* **Exercise prompt**
Every line below should be duplicated exactly.

::: Records to process

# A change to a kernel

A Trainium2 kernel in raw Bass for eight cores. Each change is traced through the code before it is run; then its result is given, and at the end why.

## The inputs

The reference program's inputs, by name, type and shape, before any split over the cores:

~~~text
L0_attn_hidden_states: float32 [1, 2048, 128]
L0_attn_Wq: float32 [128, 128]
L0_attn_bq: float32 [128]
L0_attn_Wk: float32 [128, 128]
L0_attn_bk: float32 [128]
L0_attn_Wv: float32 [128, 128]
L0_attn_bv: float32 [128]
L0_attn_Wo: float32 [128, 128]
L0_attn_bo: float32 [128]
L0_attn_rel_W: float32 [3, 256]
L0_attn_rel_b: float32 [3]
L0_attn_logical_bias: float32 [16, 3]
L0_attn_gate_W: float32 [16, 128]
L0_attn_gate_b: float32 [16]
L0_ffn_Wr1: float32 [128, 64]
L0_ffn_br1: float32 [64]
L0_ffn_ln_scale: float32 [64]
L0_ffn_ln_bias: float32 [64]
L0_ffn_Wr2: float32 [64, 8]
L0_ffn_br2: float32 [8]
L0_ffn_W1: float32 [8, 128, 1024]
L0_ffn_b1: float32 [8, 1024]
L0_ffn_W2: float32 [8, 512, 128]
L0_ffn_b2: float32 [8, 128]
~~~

::::::

* **Your solution**
# A change to a kernel

A Trainium2 kernel in raw Bass for eight cores. Each change is traced through the code before it is run; then its result is given, and at the end why.

## The inputs

The reference program's inputs, by name, type and shape, before any split over the cores:

~~~text
L0_attn_hidden_states: float32 [1, 2048, 128]
L0_attn_Wq: float32 [128, 128]
L0_attn_bq: float32 [128]
L0_attn_Wk: float32 [128, 128]
L0_attn_bk: float32 [128]
L0_attn_Wv: float32 [128, 128]
L0_attn_bv: float32 [128]
L0_attn_Wo: float32 [128, 128]
L0_attn_bo: float32 [128]
L0_attn_rel_W: float32 [3, 256]
L0_attn_rel_b: float32 [3]
L0_attn_logical_bias: float32 [16, 3]
L0_attn_gate_W: float32 [16, 128]
L0_attn_gate_b: float32 [16]
L0_ffn_Wr1: float32 [128, 64]
L0_ffn_br1: float32 [64]
L0_ffn_ln_scale: float32 [64]
L0_ffn_ln_bias: float32 [64]
L0_ffn_Wr2: float32 [64, 8]
L0_ffn_br2: float32 [8]
L0_ffn_W1: float32 [8, 128, 1024]
L0_ffn_b1: float32 [8, 1024]
L0_ffn_W2: float32 [8, 512, 128]
L0_ffn_b2: float32 [8, 128]
~~~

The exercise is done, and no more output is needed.